Der erste Verbandswechsel nach der OP ist sehr unangenehm. Ich habe das Problem dadurch gelöst, daß ich nach der zweiten OP den Verband mit lauwarmen Wasser gespüllt habe. Dabei ist die Tamponade fast von selbst rausgefallen.

Wie gesagt habe ich alle Operationen im Krankenhaus machen lassen und ich kann für meinen Teil nur sagen, daß es die richtige Entscheidung war. Man ist nach der OP doch sehr geschwächt und ich war für die Hilfeleistungen der Schwestern doch sehr dankbar.

Nach der letzten OP habe ich auf Anraten meines Arztes angefangen die Haare an der betreffenden Stelle mit einer Enthaarungscreme zu entfernen. Ich benutze dafür Pilcamed und ich habe damit nur gute Erfahrungen gemacht.

Ich kann nur allen Leidgeprüften raten, nur nicht den Kopf in den Sand zu stecken und die Sache zu verschleppen. Ich kann euch eins versichern, es wird auf keinen Fall besser!!!

HUe]tty


@cindy

Hi Du,

also Ärzte gibt es, die sollten manschmal lieber ihren Mund halten. Unsensibel bis zu geht nicht mehr! Laß Dich davon nicht bange machen. Du solltest Dir Deine Wunde ruhig mal mit dem Spiegel ansehen. Aus eigener Erfahrung weiß ich, daß Du, egal wie groß sie ist, warscheinlich heulen wirst. Doch nur indem Du sie dir selber ansiehst, den Verband wechselst u.s.w. kommst Du damit besser klar. Du mußt sie aktzeptieren. Wenn Du dann Fortschritte siehst, wird auch alles andere besser glaube mir.

Ich gucke leider seit einem Jahr auf eine Stelle die nicht zugeht. Hier darum an alle eine Frage: Kann es sein, daß Stellen, die mehrmals kurz hintereinander aufgeschitten wurden, nicht oder schlecht heilen?

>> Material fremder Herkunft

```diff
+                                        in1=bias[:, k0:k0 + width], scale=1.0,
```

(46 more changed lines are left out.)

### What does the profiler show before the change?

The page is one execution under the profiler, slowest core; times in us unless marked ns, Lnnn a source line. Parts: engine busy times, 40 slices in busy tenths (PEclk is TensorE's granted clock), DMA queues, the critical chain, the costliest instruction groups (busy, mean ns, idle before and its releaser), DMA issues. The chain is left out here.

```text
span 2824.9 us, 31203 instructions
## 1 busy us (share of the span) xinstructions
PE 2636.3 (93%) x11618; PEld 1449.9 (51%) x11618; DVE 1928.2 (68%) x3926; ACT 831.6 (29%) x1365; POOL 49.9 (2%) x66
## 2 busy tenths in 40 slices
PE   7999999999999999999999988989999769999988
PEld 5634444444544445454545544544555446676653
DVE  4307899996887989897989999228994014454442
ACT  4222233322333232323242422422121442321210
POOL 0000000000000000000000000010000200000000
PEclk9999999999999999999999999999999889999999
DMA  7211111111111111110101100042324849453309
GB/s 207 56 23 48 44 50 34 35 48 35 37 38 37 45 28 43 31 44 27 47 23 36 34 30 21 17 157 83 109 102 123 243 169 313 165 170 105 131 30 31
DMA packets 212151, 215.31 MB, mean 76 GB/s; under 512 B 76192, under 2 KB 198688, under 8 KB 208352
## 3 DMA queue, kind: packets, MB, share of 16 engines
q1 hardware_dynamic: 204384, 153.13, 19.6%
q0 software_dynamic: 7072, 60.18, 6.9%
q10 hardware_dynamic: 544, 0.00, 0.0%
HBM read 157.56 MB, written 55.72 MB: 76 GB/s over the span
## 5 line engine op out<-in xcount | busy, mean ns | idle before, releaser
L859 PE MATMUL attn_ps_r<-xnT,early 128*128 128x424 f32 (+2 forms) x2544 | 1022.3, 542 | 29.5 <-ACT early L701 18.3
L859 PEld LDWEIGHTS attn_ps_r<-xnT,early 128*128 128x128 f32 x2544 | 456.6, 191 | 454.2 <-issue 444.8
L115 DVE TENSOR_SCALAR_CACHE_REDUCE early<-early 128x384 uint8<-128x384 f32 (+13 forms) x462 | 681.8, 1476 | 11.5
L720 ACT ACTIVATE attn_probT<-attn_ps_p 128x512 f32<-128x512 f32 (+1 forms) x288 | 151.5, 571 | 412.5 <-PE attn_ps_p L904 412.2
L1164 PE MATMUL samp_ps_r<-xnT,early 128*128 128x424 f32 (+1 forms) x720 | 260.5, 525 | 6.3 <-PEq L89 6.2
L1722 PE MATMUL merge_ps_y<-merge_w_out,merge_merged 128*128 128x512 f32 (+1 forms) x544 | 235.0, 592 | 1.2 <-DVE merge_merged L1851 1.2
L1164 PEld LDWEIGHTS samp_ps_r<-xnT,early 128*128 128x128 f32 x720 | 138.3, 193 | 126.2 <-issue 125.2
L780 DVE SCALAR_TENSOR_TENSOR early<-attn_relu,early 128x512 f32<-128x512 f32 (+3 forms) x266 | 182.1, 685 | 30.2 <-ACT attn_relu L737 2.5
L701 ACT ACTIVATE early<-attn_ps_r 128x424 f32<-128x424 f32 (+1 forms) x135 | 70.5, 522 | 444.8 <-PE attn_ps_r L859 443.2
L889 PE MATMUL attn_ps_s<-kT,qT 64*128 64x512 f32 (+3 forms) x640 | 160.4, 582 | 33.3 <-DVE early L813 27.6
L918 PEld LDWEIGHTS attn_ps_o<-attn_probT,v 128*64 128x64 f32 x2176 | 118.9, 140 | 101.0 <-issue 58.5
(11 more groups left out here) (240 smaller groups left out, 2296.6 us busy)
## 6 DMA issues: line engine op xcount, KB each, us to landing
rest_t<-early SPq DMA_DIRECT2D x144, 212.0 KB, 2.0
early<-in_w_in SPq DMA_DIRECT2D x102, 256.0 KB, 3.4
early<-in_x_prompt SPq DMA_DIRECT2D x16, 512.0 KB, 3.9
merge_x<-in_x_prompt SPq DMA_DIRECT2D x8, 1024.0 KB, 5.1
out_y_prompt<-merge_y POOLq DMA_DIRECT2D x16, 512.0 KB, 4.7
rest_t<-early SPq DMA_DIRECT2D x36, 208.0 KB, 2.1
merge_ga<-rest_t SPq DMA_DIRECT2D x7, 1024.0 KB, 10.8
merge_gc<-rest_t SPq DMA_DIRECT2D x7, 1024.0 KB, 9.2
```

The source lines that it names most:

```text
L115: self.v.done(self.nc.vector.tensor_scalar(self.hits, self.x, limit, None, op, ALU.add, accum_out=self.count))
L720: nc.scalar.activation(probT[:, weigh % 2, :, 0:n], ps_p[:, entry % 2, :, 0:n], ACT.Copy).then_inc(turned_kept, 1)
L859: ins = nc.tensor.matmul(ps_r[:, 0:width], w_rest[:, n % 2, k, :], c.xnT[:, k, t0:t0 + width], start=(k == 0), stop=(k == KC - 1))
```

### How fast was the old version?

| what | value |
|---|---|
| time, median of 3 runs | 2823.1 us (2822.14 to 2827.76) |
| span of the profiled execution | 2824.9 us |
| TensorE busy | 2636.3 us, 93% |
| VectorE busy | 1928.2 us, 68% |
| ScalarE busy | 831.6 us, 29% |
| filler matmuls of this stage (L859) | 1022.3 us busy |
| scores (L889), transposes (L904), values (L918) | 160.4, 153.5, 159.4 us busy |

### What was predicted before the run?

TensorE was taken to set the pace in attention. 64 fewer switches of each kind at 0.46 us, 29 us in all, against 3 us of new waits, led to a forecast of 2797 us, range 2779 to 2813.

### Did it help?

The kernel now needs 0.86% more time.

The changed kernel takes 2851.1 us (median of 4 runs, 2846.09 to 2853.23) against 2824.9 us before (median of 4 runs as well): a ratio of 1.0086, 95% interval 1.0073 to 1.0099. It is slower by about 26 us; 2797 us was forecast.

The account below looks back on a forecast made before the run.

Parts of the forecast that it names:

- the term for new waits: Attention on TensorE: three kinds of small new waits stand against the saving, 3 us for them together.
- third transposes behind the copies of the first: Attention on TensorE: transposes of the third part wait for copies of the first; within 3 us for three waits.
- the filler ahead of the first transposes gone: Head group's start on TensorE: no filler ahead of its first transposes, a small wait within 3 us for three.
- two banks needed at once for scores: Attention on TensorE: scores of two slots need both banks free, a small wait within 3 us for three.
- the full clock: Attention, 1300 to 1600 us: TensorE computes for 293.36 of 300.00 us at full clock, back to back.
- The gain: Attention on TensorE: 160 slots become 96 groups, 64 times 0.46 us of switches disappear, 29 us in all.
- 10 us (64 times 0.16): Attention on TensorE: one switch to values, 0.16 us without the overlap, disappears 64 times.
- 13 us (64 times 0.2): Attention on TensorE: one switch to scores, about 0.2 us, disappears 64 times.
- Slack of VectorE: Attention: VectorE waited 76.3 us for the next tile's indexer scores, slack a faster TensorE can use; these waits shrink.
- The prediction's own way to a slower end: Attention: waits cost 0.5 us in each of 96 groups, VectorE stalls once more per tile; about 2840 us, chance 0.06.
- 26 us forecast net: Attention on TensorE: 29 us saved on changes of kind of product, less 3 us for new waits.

Wäre schön von jemanden zu hören.

Und an Dich, Cindy, laß Dich nicht bekloppt machen. Aktzeptier das Loch. Es geht wieder weg. Meine Sache ist wohl eine Außnahme.

Viel Glück und gute Besserung

Zcauberwa)ldx_81


@ Hetty

Hallo,

wie oft ist denn die Stelle schon aufgeschnitten worden??

Also es kann schon mal sein, dass so eine Stelle langsamer zuwächst, aber ein Jahr ist wirklich lang.

Leider muß ich sagen, dass manche Ärzte manchmal Mist bauen. Das eine Fistel wiederkommt liegt meistens daran, dass der Arzt nicht wirklich alles komplett herausgeschnitten hat. Ähnlich wie bei Krebszellen darf kein Rest übrig bleiben.

Hast du einen guten Hausarzt, der sich mit sowas auskennt?? Ansonsten such Dir einen spezialisten, der dir bei der Wundheilung helfen kann.